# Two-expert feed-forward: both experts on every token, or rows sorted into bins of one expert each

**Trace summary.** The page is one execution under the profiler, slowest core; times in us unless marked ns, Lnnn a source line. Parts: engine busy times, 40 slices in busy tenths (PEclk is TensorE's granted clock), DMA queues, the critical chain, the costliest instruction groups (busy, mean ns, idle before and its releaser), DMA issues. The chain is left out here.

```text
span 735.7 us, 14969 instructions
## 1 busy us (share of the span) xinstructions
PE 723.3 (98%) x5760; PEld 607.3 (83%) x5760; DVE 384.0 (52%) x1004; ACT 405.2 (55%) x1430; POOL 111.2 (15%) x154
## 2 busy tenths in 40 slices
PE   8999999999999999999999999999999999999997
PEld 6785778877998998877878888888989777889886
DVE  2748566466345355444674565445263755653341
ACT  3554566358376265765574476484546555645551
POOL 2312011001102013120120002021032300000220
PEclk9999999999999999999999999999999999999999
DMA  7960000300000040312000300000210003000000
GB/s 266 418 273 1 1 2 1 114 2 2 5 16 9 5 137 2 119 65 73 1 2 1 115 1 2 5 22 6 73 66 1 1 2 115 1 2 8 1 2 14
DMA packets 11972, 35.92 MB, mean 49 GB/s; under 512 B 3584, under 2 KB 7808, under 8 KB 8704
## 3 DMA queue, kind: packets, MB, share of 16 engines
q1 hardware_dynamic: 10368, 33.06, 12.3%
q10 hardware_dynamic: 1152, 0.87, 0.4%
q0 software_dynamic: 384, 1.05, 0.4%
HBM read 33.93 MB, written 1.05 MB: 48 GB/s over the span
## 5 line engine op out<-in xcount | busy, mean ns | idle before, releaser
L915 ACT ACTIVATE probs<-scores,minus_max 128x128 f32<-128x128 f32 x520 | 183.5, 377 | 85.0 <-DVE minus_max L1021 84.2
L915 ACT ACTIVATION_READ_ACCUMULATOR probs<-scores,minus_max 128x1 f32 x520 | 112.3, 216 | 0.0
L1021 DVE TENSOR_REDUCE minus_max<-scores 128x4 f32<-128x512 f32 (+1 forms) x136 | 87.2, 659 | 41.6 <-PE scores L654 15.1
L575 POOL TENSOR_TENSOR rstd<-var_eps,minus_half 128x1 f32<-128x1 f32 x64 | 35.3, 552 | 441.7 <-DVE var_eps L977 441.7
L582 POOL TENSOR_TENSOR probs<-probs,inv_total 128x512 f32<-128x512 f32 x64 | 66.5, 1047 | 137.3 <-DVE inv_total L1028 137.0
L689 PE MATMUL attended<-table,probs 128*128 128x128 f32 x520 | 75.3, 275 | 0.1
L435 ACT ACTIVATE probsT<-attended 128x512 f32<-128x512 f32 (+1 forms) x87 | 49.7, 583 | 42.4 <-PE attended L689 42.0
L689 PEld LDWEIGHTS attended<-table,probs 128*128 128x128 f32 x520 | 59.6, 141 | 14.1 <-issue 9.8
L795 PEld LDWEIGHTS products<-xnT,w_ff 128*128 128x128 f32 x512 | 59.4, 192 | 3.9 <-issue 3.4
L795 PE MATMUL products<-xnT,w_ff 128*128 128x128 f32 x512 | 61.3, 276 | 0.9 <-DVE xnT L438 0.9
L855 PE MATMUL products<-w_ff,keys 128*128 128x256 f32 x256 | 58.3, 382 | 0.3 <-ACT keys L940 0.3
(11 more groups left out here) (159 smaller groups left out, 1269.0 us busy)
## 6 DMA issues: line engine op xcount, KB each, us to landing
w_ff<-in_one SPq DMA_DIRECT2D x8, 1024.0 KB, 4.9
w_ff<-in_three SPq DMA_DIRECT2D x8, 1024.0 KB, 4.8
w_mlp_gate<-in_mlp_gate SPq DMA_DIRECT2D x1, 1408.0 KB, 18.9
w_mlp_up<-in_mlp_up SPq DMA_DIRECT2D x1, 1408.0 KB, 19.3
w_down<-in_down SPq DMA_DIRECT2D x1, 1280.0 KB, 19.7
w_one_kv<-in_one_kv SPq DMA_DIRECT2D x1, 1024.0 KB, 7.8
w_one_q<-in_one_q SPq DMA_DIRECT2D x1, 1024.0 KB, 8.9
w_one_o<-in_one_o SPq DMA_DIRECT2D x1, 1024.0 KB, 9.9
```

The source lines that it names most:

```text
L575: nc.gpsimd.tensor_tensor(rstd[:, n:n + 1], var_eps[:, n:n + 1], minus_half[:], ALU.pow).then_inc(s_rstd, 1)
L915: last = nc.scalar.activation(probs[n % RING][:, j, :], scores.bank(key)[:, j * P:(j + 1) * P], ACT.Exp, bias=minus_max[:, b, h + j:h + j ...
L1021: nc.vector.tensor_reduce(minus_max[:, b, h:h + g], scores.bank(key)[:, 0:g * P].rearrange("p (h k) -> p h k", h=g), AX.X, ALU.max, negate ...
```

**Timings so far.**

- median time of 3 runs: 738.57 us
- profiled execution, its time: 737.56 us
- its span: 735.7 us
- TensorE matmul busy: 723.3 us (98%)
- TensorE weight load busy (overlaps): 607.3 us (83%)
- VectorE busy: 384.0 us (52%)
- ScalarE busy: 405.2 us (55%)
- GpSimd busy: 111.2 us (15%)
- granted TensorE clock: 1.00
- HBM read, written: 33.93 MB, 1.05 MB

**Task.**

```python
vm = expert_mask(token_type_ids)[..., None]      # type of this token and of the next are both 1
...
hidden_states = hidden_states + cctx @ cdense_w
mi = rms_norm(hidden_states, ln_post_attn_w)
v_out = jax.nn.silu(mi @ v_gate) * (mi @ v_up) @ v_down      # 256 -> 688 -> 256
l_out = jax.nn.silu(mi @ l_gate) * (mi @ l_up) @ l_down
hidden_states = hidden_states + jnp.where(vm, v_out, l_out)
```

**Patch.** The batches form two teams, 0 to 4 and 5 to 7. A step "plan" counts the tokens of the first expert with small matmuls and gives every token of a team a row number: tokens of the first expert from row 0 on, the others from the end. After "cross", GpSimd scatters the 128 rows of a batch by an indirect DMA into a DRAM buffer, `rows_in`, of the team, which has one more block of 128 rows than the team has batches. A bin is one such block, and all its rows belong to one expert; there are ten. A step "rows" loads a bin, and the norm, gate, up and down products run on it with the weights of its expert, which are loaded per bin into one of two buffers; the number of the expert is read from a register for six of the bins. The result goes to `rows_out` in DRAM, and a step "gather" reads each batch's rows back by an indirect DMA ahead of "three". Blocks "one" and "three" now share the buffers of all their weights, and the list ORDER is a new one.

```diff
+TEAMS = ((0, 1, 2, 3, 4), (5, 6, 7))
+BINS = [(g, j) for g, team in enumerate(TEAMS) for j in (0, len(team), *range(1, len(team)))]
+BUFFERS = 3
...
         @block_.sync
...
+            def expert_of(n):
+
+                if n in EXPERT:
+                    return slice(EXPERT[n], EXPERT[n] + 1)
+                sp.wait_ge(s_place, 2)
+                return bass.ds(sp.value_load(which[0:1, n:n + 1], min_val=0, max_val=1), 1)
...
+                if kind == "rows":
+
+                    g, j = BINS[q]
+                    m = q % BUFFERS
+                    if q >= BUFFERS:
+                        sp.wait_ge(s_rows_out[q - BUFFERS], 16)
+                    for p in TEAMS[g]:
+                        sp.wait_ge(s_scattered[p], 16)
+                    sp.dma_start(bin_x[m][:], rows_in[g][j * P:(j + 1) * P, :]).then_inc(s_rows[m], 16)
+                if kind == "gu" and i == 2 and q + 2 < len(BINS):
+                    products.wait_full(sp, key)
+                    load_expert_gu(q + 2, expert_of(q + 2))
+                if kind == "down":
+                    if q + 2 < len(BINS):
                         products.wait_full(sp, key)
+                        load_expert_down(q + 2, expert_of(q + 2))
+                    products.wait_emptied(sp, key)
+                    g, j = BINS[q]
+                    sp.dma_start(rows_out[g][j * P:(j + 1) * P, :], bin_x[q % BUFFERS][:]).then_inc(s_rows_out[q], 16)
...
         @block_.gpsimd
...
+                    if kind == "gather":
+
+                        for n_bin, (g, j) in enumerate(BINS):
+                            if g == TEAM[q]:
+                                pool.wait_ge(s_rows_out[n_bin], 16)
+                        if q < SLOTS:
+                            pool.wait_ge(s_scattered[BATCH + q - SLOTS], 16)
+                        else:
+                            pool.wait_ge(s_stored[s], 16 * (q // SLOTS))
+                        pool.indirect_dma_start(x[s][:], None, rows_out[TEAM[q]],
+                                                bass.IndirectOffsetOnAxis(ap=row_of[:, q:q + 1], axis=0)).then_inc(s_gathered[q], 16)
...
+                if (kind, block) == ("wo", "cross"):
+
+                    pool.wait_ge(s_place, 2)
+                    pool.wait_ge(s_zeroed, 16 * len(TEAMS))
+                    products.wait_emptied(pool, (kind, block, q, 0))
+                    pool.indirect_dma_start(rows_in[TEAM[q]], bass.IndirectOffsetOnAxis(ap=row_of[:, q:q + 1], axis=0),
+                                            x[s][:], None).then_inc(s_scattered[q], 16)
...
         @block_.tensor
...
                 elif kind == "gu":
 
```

Problem details
Gather from the entries above all lines that include the string "ACTIVATE".

Written answer
L915 ACT ACTIVATE probs<-scores,minus_max 128x128 f32<-128x128 f32 x520 | 183.5, 377 | 85.0 <-DVE minus_max L1021 84.2
L435 ACT ACTIVATE probsT<-attended 128x512 f32<-128x512 f32 (+1 forms) x87 | 49.7, 583 | 42.4 <-PE attended L689 42.0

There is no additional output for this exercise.